Алан видел цвета твида: зимнее небо, мох, известковый туф, горы. Он думал о тех местах, куда возьмет с собой Мару, как будто места эти принадлежали ему. То было страдание от всего одиночества, что знал он, и всей благодарности, что он сейчас переживал.
Мара и Алан шли домой по зимним улицам. За полночь, окна едва ли светятся, ночное небо глубже от ясности холода. Снег пошел так нежно, что разглядеть его можно было лишь под фонарями.
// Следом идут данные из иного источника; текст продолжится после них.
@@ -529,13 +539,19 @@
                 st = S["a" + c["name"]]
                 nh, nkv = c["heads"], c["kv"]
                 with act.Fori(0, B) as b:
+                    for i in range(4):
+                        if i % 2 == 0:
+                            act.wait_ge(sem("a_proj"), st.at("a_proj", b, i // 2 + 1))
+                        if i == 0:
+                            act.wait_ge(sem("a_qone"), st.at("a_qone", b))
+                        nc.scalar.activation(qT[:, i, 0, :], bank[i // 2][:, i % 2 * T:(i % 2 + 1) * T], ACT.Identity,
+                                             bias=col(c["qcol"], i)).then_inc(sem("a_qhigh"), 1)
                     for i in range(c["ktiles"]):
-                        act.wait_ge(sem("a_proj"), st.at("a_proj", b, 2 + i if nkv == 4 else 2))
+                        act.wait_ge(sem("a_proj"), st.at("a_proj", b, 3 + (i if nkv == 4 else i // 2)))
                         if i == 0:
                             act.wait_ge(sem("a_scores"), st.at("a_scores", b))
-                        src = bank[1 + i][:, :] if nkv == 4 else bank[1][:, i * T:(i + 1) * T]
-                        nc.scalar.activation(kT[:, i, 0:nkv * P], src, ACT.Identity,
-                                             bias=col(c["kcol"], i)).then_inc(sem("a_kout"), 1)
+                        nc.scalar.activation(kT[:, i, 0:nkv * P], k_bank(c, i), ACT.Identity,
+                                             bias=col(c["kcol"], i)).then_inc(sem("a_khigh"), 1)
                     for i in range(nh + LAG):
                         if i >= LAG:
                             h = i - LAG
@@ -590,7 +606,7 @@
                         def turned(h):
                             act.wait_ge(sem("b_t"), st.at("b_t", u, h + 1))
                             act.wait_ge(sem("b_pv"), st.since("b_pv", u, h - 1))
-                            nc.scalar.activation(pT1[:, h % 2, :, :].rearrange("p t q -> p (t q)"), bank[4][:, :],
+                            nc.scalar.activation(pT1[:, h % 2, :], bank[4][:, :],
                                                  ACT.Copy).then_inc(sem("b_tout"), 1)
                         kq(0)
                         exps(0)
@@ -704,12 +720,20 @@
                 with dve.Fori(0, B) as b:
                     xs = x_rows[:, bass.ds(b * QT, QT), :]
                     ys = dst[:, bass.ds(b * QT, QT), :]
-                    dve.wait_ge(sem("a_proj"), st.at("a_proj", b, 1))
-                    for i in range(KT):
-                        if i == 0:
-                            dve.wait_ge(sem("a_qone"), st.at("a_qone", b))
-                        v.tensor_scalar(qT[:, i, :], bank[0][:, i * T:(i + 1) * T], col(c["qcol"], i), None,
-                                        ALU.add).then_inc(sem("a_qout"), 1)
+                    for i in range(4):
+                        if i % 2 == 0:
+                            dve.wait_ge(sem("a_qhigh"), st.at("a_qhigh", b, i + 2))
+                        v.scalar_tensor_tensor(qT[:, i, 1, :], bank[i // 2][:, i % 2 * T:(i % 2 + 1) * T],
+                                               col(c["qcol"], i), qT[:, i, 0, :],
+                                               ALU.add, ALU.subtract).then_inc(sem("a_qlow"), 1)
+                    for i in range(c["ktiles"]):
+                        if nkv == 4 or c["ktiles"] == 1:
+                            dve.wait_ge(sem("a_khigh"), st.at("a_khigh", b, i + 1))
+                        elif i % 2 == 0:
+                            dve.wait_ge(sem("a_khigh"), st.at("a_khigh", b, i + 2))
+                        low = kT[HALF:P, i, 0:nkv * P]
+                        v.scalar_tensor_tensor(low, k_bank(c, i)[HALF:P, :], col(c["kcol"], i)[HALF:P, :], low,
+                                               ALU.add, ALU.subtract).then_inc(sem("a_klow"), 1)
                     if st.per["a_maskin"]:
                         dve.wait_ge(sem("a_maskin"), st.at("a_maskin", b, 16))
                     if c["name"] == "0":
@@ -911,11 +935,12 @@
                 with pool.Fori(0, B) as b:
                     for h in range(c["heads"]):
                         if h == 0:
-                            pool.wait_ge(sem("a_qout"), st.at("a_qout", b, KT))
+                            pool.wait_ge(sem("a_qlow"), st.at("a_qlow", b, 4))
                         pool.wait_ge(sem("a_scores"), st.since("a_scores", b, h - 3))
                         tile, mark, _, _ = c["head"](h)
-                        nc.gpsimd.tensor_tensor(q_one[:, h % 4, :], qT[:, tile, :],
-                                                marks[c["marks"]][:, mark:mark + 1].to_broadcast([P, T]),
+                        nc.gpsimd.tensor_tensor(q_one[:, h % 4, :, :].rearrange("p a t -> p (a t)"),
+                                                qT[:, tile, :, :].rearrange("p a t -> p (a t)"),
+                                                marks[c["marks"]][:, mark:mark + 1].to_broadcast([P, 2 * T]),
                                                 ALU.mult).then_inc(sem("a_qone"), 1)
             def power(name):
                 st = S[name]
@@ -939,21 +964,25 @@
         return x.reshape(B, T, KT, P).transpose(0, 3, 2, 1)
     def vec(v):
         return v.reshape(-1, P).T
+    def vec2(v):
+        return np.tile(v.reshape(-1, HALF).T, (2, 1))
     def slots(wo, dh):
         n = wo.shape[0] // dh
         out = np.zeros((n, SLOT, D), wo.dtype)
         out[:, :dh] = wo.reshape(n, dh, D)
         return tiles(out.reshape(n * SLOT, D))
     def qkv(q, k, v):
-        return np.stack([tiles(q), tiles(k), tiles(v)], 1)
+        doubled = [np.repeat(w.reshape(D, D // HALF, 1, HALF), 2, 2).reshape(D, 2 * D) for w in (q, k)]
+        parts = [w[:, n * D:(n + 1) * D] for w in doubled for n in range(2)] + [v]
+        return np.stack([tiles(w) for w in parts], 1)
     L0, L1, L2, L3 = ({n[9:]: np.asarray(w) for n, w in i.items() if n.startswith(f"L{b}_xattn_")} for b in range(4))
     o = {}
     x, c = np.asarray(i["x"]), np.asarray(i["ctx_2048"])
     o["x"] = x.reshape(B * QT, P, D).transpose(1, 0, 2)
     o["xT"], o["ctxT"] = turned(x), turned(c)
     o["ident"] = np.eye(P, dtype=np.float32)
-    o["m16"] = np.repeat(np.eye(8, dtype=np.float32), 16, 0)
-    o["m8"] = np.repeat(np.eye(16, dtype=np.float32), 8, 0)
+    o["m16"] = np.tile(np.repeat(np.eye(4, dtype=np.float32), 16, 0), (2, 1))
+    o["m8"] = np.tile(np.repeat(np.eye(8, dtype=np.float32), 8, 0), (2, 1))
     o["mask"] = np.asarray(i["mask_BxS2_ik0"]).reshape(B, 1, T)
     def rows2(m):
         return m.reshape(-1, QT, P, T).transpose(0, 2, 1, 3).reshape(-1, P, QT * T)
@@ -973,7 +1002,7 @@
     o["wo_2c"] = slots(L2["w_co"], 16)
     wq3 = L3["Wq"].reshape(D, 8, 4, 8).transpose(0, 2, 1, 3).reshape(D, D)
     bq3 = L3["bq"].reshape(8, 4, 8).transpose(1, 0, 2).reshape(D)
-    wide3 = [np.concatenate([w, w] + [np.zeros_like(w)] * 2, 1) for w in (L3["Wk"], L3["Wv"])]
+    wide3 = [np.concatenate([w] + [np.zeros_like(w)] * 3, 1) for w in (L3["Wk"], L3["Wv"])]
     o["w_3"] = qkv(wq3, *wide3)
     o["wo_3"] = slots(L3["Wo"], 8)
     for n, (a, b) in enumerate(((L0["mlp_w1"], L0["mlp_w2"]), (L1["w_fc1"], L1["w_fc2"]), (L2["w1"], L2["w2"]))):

Безмолвное, искрящееся излучение.
– Понимаю, почему ты даже не хочешь его оставлять, – произнес Алан.
Мара взяла его за руку.
– Сегодня сплю в этой кепке, – сказал он.
Наутро он вышел в ней к завтраку.
– Вообще снимать ее не буду, – сказал он.
За большим столом под лампой на складной ноге Питер воображал, как его дочь со своим возлюбленным пересекают светящийся город, а снег падает. Убежище их маленькой квартирки. Сердце у него ныло, вспоминая.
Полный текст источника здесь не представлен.